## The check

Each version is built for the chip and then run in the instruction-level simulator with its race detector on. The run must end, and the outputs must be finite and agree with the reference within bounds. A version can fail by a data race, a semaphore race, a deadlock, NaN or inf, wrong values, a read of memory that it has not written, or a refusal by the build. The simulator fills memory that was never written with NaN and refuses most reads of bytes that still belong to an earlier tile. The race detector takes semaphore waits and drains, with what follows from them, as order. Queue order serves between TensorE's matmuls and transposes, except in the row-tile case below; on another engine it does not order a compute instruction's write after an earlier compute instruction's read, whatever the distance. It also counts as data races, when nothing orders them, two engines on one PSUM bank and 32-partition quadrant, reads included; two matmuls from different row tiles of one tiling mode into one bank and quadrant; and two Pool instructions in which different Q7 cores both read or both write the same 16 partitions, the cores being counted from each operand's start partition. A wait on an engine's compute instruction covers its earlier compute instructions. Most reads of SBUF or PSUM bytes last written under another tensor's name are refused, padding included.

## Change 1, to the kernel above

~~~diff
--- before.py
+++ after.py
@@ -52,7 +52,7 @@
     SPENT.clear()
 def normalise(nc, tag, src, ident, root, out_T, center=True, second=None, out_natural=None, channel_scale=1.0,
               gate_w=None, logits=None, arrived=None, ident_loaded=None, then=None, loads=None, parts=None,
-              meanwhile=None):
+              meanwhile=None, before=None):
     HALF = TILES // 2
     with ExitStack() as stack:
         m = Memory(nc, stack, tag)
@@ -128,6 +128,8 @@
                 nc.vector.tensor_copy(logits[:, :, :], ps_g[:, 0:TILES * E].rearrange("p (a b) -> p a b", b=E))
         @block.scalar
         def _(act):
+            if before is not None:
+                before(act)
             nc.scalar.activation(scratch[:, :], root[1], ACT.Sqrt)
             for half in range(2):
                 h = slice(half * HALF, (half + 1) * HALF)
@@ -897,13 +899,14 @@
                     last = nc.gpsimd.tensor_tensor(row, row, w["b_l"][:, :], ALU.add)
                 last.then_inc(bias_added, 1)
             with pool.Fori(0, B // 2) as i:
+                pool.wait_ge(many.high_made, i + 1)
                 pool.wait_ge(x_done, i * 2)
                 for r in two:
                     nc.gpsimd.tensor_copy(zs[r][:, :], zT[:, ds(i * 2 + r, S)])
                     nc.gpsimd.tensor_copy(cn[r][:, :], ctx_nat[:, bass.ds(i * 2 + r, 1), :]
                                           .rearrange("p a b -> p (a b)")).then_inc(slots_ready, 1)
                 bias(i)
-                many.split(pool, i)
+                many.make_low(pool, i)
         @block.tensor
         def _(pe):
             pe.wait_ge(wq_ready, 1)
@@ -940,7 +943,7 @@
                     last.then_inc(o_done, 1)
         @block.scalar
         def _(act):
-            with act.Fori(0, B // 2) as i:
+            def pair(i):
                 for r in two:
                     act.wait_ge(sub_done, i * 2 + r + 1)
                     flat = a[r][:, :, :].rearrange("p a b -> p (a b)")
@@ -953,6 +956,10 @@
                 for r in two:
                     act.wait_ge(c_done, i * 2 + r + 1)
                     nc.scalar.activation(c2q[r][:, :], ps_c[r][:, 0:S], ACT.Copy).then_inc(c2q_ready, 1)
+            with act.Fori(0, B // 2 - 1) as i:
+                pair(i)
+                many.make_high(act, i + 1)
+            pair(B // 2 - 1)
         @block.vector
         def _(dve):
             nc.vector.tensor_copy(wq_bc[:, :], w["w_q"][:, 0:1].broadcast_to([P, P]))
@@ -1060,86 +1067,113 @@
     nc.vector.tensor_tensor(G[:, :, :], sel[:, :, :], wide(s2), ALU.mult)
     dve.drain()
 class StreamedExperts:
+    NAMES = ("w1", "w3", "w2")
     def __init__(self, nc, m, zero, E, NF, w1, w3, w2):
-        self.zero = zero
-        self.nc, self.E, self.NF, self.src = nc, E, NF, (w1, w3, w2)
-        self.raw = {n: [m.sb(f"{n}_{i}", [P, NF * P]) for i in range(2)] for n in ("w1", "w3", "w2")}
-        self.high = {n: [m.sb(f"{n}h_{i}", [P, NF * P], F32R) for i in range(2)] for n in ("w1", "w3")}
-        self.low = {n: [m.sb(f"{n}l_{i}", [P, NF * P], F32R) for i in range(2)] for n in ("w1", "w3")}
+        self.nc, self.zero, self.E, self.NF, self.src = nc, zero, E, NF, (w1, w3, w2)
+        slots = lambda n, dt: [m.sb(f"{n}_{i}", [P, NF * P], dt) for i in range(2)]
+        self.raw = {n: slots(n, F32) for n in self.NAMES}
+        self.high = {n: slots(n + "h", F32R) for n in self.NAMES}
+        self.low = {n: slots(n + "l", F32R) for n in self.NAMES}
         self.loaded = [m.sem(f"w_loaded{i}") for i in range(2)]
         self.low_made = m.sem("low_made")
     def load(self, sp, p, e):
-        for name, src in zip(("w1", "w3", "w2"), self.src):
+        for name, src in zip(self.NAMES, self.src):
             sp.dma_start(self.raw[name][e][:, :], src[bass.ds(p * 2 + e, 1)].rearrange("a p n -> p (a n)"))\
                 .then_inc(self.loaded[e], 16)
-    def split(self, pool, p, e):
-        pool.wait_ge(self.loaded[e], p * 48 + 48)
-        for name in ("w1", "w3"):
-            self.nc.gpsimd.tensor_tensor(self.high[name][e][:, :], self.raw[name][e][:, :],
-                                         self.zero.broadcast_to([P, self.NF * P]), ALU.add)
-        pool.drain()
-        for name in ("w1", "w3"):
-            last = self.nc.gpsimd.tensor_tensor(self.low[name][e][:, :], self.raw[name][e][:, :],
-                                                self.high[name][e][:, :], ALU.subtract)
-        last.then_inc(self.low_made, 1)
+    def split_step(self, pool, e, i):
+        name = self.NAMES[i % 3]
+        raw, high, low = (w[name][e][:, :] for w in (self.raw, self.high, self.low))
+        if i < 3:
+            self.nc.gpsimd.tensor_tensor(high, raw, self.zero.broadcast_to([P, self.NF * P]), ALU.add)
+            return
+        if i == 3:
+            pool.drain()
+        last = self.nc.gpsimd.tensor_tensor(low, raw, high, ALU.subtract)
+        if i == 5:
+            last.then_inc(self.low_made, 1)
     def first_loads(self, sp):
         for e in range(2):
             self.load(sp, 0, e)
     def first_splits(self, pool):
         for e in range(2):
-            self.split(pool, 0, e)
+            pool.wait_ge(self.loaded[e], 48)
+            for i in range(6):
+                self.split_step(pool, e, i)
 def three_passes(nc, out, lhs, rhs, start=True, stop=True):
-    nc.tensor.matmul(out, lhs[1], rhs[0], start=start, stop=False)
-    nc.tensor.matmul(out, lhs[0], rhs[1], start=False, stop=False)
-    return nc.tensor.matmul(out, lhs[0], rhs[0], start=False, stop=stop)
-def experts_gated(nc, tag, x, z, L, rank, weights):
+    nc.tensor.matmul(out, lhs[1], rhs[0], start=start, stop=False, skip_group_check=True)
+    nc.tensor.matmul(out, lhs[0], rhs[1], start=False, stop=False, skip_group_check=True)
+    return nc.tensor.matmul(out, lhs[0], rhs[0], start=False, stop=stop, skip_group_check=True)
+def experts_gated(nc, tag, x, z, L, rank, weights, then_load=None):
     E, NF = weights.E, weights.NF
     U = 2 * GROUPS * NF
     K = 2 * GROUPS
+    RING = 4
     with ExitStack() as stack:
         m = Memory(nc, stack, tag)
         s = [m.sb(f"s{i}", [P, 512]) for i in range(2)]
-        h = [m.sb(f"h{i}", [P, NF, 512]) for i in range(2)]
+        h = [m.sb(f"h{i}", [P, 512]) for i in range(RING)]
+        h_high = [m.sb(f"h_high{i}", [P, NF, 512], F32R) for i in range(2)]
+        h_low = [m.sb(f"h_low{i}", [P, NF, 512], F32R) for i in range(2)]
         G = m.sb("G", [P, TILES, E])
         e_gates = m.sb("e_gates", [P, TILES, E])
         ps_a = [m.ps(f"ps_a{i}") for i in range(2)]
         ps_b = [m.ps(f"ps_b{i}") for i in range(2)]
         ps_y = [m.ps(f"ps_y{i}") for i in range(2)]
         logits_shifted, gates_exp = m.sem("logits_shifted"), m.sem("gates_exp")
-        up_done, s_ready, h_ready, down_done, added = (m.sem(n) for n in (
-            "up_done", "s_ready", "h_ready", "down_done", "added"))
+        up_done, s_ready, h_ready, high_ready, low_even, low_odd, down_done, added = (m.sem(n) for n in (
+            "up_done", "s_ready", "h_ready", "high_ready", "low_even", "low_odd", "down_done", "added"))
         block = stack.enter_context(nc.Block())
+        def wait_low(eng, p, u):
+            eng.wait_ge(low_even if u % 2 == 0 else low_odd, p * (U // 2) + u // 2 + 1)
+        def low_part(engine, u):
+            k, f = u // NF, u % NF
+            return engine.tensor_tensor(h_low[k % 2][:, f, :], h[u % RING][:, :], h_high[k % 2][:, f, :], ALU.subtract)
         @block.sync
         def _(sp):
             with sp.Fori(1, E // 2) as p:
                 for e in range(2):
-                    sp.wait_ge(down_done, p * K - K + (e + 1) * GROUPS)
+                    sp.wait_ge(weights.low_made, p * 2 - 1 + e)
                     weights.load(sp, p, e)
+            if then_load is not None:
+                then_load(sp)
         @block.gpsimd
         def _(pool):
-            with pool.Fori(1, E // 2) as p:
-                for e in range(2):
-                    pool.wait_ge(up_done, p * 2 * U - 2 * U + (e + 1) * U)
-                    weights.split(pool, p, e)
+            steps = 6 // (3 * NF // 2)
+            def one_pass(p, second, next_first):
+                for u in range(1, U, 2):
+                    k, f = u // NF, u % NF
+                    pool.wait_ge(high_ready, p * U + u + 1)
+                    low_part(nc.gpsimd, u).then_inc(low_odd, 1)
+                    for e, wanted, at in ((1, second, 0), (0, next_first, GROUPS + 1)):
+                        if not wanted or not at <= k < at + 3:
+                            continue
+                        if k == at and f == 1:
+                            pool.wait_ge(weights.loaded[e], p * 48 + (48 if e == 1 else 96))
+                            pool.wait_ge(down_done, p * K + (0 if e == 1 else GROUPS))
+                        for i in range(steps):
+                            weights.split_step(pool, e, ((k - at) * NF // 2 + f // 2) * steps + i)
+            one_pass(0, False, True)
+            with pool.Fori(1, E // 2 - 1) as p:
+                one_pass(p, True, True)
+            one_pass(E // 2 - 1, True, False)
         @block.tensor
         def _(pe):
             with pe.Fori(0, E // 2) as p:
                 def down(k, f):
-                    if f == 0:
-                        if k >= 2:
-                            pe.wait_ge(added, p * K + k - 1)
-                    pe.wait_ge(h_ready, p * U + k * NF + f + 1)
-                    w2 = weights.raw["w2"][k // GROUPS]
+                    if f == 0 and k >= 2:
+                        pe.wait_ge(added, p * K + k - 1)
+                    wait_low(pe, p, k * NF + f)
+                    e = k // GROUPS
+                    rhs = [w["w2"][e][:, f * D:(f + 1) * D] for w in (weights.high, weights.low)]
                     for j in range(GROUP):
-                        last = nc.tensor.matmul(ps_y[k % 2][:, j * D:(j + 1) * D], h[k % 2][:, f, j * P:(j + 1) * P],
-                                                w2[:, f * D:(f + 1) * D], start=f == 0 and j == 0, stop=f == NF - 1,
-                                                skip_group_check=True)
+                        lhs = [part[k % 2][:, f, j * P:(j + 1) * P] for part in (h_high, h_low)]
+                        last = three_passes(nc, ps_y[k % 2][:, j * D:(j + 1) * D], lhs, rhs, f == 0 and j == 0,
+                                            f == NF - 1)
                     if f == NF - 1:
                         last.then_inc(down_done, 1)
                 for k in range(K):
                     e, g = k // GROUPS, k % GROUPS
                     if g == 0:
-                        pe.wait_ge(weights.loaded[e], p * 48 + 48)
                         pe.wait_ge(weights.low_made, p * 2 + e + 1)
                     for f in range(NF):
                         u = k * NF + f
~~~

- _DESCRIPTION OF THE TASK_
Only a number is expected in reply: how many lines of the entries hold the word "stop"?

- _COMPLETED TASK_
8